Items from a data source:
◆ ◆ ◆ ◆

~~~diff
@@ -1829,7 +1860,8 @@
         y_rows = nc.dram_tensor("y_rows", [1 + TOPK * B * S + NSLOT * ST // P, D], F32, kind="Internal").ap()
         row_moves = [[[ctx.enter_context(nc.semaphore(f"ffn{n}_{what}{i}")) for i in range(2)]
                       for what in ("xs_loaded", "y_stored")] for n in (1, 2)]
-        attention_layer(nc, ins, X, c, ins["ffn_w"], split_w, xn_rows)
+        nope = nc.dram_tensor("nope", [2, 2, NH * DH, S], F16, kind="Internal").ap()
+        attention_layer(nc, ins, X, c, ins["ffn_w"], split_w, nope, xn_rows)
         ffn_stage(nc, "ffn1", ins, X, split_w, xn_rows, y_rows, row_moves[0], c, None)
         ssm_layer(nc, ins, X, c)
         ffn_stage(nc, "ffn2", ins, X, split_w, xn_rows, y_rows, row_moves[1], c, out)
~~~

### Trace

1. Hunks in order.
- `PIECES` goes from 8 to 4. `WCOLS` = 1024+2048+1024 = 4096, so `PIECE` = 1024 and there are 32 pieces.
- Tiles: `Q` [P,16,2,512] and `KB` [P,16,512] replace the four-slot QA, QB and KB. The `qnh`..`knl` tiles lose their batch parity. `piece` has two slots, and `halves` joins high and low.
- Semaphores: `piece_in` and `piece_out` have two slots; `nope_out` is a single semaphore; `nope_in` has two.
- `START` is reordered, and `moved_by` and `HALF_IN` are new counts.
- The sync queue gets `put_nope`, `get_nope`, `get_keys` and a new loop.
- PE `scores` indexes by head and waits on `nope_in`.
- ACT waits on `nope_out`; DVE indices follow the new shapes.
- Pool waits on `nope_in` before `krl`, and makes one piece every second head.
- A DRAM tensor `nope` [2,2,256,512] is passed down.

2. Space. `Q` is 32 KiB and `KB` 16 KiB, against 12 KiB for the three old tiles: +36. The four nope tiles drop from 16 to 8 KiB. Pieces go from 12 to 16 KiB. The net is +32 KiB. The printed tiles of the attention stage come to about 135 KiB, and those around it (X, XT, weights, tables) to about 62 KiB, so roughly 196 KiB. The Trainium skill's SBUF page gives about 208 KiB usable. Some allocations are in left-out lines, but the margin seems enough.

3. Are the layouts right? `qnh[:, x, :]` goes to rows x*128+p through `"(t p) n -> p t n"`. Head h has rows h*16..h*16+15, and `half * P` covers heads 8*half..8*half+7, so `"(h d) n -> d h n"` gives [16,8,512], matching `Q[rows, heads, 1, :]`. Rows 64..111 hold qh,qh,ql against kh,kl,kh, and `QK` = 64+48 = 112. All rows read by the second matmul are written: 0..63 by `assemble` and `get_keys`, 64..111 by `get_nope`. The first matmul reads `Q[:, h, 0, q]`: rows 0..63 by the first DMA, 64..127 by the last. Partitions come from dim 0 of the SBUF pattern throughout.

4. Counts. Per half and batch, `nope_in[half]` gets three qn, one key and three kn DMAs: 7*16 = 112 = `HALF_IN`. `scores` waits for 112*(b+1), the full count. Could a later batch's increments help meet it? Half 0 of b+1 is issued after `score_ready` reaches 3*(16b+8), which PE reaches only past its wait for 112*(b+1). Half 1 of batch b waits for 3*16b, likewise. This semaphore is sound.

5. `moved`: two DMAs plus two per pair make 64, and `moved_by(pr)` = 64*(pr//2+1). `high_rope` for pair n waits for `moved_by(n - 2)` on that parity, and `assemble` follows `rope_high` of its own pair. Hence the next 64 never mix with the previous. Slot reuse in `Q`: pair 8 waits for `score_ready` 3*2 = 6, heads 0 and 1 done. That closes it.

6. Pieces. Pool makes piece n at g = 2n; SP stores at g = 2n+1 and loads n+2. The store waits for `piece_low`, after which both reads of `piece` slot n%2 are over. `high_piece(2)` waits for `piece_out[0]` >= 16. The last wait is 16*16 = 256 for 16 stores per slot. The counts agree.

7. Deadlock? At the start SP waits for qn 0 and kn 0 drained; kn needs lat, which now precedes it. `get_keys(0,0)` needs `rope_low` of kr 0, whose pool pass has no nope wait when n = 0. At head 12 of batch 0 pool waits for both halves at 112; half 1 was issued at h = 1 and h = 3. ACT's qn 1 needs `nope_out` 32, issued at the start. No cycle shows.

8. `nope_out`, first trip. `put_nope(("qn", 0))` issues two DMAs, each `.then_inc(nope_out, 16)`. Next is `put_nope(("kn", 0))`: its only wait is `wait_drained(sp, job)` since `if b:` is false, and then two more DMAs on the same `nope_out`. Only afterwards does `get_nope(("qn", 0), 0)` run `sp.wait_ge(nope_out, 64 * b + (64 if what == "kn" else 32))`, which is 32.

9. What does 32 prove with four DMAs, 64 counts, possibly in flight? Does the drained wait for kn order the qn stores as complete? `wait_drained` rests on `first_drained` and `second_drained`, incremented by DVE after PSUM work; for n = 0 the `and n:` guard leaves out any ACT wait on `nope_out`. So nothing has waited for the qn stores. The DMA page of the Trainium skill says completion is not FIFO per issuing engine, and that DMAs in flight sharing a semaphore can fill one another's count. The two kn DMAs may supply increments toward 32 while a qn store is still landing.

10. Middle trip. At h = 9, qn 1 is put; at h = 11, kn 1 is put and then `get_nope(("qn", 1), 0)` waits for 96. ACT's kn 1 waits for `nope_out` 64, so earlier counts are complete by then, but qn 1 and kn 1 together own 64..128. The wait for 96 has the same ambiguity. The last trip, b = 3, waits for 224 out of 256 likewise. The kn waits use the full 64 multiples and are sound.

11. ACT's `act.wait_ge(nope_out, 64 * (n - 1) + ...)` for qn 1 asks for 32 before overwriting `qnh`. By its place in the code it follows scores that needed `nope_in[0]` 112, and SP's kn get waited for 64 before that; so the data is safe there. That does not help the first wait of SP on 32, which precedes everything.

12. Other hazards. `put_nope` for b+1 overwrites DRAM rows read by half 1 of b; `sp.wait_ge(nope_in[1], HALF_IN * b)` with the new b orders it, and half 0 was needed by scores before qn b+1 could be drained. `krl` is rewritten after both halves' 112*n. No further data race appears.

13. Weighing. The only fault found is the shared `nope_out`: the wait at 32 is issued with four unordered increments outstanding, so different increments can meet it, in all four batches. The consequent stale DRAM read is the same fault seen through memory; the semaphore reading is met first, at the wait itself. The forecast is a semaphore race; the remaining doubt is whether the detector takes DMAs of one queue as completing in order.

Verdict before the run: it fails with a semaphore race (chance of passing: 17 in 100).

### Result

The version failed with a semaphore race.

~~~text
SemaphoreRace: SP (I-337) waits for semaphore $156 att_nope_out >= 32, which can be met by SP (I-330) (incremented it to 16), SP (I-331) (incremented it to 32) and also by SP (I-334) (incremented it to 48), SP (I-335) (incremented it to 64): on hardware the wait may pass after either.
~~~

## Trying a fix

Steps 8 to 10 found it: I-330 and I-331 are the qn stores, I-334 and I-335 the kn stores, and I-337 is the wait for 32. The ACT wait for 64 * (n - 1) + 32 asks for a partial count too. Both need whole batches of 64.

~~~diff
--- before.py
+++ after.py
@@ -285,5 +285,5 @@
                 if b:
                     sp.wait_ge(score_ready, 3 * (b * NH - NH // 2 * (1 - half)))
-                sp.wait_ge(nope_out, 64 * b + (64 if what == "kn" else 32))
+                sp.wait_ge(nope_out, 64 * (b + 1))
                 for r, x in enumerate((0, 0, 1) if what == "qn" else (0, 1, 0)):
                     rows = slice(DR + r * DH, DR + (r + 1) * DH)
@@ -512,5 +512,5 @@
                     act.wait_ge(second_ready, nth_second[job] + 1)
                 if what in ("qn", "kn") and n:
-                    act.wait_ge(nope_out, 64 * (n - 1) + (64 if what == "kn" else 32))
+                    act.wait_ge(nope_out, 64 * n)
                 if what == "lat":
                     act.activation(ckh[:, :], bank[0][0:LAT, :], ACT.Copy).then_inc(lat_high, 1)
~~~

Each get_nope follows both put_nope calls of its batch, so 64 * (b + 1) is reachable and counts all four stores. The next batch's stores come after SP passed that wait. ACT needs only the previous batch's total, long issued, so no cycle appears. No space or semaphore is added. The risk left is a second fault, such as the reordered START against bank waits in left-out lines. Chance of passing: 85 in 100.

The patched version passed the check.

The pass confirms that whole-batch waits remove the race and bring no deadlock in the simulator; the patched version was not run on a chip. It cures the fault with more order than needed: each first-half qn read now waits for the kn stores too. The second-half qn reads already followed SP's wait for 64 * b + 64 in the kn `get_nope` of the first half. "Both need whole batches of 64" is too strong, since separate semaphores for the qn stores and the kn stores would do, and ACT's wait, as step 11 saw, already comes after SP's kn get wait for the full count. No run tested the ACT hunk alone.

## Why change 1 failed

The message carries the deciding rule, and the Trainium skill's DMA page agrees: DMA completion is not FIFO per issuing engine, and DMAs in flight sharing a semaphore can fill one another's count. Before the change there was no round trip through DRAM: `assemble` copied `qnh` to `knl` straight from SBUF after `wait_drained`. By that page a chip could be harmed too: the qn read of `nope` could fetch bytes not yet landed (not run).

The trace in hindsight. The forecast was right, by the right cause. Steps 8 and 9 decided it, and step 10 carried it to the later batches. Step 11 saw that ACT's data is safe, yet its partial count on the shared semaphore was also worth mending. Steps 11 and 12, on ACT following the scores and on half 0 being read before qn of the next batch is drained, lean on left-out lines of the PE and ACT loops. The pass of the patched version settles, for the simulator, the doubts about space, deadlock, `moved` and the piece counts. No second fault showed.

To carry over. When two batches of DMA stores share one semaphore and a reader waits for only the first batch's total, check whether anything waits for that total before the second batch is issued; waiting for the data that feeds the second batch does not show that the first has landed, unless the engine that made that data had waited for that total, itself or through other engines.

◆ ◆ ◆ ◆

> **Exercise prompt**
Where a line above holds the string "makes", copy that line.

> **Task answer**
- Pool waits on `nope_in` before `krl`, and makes one piece every second head.
6. Pieces. Pool makes piece n at g = 2n; SP stores at g = 2n+1 and loads n+2. The store waits for `piece_low`, after which both reads of `piece` slot n%2 are over. `high_piece(2)` waits for `piece_out[0]` >= 16. The last wait is 16*16 = 256 for 16 stores per slot. The counts agree.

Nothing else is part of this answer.